For so long, my mom’s health situation didn’t have a name. We chased a handful of unpredictable and inconvenient GI issues over the course of a year and a half, but they amounted to nothing. There was no diagnosis. It was just a juggling act of monitoring and managing symptoms, booking medical visits, and connecting the dots between tests. My mom was a trooper, for sure.  

But now we have a diagnosis. Her health situation has a name. It was nothing. Now, it’s something. In fact, it’s everything. It’s Stage 4 ovarian cancer. It has spread. Hers is terminal. She’s forgoing chemo. And we’re left to simply make her as comfortable as possible. Ugh.

It all just happened so fast.

Of course, it really didn’t. The six weeks since we received her diagnosis have flown by, but the year and a half we spent searching lasted for what seemed like forever. The puzzle pieces just never seemed to fit before, so we kept trying to uncover new pieces. When the barrage of symptoms didn’t let up, we kept tracking to see if we could make them lead somewhere.

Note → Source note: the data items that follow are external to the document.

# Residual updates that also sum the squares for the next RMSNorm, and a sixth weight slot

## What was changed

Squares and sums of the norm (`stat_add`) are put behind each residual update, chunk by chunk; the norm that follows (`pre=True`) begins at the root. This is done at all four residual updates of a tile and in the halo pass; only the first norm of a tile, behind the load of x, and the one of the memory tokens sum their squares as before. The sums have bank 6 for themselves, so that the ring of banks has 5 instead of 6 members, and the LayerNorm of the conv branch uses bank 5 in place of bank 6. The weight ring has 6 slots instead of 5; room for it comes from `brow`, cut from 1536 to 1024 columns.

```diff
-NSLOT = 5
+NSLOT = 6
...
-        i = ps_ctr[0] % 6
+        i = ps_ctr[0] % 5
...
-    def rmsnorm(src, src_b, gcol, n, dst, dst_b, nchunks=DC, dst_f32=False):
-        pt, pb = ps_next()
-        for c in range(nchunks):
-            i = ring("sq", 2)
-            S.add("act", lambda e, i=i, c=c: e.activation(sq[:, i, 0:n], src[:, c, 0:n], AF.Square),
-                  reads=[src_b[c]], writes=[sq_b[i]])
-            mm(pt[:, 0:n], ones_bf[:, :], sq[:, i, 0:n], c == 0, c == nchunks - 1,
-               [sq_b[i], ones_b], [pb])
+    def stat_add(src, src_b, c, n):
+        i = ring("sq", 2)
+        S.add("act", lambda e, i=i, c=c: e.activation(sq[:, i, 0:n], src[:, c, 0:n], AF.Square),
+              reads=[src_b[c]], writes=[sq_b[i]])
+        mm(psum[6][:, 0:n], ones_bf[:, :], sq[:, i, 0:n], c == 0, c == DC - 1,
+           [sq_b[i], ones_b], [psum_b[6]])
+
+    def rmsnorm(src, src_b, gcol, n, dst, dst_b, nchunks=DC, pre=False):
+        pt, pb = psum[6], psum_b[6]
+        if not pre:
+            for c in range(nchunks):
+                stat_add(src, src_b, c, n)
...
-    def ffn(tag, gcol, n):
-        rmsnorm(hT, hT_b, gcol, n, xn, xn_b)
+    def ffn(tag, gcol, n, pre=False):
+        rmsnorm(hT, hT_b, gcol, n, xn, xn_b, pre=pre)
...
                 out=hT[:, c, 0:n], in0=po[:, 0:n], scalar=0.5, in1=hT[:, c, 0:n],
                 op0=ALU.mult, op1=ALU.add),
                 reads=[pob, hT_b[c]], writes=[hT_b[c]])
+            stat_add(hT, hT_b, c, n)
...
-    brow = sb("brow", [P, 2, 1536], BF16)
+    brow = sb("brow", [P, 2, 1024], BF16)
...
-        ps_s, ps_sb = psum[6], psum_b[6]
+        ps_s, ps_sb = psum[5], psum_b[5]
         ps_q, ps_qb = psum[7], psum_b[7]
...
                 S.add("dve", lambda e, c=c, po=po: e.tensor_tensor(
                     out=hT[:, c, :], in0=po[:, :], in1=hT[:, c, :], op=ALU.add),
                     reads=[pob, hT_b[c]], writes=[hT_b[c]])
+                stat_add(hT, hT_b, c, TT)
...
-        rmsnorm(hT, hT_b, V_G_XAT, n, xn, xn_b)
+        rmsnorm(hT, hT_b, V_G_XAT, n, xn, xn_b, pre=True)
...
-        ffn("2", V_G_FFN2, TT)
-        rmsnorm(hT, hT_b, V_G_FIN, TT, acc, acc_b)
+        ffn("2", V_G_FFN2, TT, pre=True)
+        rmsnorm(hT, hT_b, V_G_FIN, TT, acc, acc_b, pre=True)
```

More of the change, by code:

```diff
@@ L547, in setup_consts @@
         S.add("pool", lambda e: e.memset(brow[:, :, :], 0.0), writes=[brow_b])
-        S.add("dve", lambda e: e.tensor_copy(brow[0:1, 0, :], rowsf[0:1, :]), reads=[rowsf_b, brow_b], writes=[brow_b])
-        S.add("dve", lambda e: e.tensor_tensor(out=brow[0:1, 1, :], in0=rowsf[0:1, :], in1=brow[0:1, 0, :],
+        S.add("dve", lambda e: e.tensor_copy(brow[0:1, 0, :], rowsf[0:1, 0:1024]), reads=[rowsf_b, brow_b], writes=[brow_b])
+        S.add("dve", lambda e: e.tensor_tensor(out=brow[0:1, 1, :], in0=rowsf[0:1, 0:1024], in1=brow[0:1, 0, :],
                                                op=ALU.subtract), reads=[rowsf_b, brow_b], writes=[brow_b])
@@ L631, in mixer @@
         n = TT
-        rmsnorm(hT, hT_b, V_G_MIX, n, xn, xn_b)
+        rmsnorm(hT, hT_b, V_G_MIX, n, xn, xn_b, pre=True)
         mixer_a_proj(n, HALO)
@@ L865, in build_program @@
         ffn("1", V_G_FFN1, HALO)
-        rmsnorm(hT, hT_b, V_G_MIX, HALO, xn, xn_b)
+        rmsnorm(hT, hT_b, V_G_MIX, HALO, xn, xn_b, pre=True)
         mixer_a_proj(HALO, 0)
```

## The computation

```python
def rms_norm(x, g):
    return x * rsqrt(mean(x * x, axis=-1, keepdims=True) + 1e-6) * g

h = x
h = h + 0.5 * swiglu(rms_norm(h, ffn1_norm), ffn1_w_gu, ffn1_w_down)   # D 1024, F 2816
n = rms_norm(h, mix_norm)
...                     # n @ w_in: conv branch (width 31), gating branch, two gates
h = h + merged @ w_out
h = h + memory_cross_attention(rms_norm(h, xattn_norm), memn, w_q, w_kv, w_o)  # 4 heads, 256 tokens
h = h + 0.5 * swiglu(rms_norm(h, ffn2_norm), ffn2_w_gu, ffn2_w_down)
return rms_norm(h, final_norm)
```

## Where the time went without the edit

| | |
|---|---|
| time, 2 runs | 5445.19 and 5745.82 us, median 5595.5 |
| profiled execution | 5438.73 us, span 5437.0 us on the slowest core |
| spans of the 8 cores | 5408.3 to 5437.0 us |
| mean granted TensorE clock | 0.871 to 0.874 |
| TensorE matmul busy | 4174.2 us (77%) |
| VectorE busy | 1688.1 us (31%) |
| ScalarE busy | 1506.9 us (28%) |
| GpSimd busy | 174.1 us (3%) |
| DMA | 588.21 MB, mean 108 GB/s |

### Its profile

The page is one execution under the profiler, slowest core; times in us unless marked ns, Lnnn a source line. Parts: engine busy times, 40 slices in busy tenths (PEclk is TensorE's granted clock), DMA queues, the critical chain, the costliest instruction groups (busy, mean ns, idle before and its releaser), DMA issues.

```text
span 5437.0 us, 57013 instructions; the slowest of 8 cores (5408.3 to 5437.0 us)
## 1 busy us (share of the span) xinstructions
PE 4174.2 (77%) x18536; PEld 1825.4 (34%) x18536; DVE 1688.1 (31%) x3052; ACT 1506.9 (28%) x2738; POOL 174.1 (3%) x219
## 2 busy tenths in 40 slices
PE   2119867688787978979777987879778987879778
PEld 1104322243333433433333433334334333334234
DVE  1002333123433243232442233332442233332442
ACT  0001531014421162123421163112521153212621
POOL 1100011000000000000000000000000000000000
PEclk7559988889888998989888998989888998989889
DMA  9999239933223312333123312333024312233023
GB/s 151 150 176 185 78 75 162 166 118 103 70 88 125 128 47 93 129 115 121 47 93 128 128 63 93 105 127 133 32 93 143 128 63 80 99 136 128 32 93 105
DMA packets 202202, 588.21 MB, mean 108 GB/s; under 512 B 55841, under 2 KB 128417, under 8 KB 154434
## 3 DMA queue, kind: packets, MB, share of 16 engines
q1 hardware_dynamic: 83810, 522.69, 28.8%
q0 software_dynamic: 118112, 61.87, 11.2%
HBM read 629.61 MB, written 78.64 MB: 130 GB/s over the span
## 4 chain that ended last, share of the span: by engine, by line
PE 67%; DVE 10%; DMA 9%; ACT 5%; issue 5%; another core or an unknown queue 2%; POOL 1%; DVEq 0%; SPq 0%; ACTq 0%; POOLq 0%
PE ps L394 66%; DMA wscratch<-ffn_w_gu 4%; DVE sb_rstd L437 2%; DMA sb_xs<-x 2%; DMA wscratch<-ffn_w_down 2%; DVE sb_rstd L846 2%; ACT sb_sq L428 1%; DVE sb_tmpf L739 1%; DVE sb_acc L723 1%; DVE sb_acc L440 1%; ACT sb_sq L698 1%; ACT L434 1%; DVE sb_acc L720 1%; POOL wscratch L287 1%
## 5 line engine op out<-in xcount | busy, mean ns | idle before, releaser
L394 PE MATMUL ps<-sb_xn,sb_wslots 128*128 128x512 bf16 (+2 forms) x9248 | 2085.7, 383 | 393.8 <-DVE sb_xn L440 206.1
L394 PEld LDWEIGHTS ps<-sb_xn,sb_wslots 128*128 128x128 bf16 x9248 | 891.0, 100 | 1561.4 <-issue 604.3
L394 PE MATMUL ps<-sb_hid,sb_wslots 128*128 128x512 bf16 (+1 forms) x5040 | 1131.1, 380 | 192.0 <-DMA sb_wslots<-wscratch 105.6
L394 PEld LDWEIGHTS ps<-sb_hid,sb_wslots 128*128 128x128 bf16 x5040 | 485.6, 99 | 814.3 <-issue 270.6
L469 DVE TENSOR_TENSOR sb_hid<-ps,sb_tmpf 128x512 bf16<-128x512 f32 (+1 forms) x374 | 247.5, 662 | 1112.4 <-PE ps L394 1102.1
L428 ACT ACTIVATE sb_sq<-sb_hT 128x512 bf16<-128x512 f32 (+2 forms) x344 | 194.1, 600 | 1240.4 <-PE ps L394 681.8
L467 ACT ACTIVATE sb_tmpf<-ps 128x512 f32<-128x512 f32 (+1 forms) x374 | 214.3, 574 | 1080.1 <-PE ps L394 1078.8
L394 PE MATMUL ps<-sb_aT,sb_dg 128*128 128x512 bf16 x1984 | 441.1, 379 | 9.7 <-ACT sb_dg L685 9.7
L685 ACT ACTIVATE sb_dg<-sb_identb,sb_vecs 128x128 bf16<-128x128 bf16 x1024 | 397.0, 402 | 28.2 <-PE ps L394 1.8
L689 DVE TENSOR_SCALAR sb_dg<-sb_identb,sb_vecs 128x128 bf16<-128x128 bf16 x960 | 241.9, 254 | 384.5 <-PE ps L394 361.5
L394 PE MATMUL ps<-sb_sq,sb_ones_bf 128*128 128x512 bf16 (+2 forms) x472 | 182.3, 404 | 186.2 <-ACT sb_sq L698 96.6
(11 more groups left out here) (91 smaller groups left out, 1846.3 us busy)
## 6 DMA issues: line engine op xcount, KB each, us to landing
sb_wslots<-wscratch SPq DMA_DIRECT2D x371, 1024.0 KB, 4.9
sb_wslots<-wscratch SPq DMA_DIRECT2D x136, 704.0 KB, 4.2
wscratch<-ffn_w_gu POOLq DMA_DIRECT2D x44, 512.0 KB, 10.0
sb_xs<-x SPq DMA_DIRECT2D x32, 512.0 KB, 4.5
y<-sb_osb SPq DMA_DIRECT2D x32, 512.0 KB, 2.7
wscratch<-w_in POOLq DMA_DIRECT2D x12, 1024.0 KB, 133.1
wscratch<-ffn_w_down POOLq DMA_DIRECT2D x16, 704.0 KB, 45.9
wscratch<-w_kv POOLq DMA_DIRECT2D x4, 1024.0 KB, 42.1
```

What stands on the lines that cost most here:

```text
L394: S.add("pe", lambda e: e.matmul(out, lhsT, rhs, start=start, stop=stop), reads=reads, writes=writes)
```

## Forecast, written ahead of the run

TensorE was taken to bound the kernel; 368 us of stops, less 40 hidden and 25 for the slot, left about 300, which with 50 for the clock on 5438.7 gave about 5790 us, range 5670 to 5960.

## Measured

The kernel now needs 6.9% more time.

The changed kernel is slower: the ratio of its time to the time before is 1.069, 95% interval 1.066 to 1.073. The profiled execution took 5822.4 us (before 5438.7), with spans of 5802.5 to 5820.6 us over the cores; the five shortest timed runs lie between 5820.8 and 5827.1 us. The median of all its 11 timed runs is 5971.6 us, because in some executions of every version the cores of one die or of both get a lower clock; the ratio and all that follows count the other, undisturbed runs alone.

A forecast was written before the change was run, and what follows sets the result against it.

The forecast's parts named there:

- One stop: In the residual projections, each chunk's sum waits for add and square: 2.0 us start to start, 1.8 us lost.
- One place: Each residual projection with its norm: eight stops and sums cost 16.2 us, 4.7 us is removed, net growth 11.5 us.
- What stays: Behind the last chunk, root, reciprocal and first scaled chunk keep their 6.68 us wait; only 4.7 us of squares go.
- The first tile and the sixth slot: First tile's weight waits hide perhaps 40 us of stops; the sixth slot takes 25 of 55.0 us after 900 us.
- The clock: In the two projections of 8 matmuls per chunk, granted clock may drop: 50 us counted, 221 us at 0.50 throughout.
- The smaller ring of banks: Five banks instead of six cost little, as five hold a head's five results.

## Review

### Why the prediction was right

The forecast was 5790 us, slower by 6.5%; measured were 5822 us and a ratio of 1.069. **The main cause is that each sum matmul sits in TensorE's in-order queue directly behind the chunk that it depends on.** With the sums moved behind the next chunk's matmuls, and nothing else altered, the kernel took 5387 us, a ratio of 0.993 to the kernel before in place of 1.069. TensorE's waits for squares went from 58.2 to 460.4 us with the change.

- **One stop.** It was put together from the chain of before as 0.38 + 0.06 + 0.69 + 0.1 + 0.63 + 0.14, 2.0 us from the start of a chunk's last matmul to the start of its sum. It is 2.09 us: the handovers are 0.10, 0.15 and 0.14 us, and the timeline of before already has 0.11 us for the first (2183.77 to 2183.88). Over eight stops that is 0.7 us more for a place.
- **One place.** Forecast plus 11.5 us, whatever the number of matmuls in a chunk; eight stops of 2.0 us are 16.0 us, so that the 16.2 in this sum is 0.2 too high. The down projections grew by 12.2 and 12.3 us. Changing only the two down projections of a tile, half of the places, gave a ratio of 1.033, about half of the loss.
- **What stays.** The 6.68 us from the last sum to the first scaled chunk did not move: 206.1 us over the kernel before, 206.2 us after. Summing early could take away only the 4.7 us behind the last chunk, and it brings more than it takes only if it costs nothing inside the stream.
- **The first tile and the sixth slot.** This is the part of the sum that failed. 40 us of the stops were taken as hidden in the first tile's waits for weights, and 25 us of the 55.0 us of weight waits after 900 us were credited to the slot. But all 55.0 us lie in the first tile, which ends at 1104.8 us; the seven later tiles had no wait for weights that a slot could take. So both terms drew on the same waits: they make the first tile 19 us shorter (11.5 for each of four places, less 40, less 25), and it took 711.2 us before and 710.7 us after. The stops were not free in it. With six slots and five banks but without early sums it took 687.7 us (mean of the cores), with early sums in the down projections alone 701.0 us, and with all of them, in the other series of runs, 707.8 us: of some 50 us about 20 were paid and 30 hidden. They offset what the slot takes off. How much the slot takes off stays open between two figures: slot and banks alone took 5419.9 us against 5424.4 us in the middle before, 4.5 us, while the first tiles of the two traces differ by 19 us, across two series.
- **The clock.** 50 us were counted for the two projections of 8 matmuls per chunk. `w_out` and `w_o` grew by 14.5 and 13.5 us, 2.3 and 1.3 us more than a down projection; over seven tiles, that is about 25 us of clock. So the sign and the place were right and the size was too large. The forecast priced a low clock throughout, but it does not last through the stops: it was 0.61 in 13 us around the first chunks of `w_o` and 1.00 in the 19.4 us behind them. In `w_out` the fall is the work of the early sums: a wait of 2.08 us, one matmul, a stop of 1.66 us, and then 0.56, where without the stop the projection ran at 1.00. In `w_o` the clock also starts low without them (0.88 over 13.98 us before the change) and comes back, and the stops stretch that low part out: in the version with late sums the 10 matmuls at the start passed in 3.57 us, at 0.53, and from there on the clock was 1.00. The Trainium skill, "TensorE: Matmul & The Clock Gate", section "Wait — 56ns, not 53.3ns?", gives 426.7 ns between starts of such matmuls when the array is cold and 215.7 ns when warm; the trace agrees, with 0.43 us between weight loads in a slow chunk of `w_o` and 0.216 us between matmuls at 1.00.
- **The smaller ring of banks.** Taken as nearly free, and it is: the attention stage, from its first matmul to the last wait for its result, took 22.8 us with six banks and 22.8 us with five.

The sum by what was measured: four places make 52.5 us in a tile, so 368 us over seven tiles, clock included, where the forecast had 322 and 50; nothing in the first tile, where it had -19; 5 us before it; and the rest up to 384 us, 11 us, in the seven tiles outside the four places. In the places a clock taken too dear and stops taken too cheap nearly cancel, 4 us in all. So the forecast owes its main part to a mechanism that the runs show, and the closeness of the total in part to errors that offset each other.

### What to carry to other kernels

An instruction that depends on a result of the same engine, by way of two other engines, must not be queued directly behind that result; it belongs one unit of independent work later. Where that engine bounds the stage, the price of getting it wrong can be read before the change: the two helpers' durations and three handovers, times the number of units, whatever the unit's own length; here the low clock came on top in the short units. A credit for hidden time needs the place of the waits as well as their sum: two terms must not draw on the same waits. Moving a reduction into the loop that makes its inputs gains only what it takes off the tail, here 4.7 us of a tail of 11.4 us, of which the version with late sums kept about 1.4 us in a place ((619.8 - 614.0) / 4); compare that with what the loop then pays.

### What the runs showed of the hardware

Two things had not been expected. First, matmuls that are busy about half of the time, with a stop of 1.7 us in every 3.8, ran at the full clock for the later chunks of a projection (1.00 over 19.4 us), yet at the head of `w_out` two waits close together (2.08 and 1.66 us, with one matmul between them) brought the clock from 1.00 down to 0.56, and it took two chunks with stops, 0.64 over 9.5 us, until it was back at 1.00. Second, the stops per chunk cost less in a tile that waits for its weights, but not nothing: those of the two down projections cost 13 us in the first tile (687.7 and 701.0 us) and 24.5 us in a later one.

It called to mind how challenging a lupus diagnosis can be. It can take years for the symptoms to line up just right so that a proper diagnosis can be made. Symptoms come and go. They never occur at the same time. They’re attributable to something else. They couldn’t possibly be serious – given your age, good health, or “insert reason here.”  I can’t imagine waiting for those puzzle pieces to add up for lupus. If you remember, my diagnosis was atypical – it was just six weeks from the onset of my first symptoms. It came on hard and fast – and for that one aspect of my lupus journey, I try to be thankful.

Because now I know how hard the waiting game can be.

But I also now know how hard it can be once the diagnosis comes.

Let’s pause for a minute, though. It’s extremely important to point out that 80-90% of people with lupus who receive treatment and are under the close care of a physician can expect to live a full life. That’s a game changer. Those weren’t the stats when I was diagnosed over 20 years ago. No matter how difficult the lupus diagnosis may be, no matter how much easier it seemed the day before we got the diagnosis – the day you’re diagnosed is the beginning of something. You can start getting the care you need. You can get the treatment you deserve. You can start rebuilding, with lupus in tow.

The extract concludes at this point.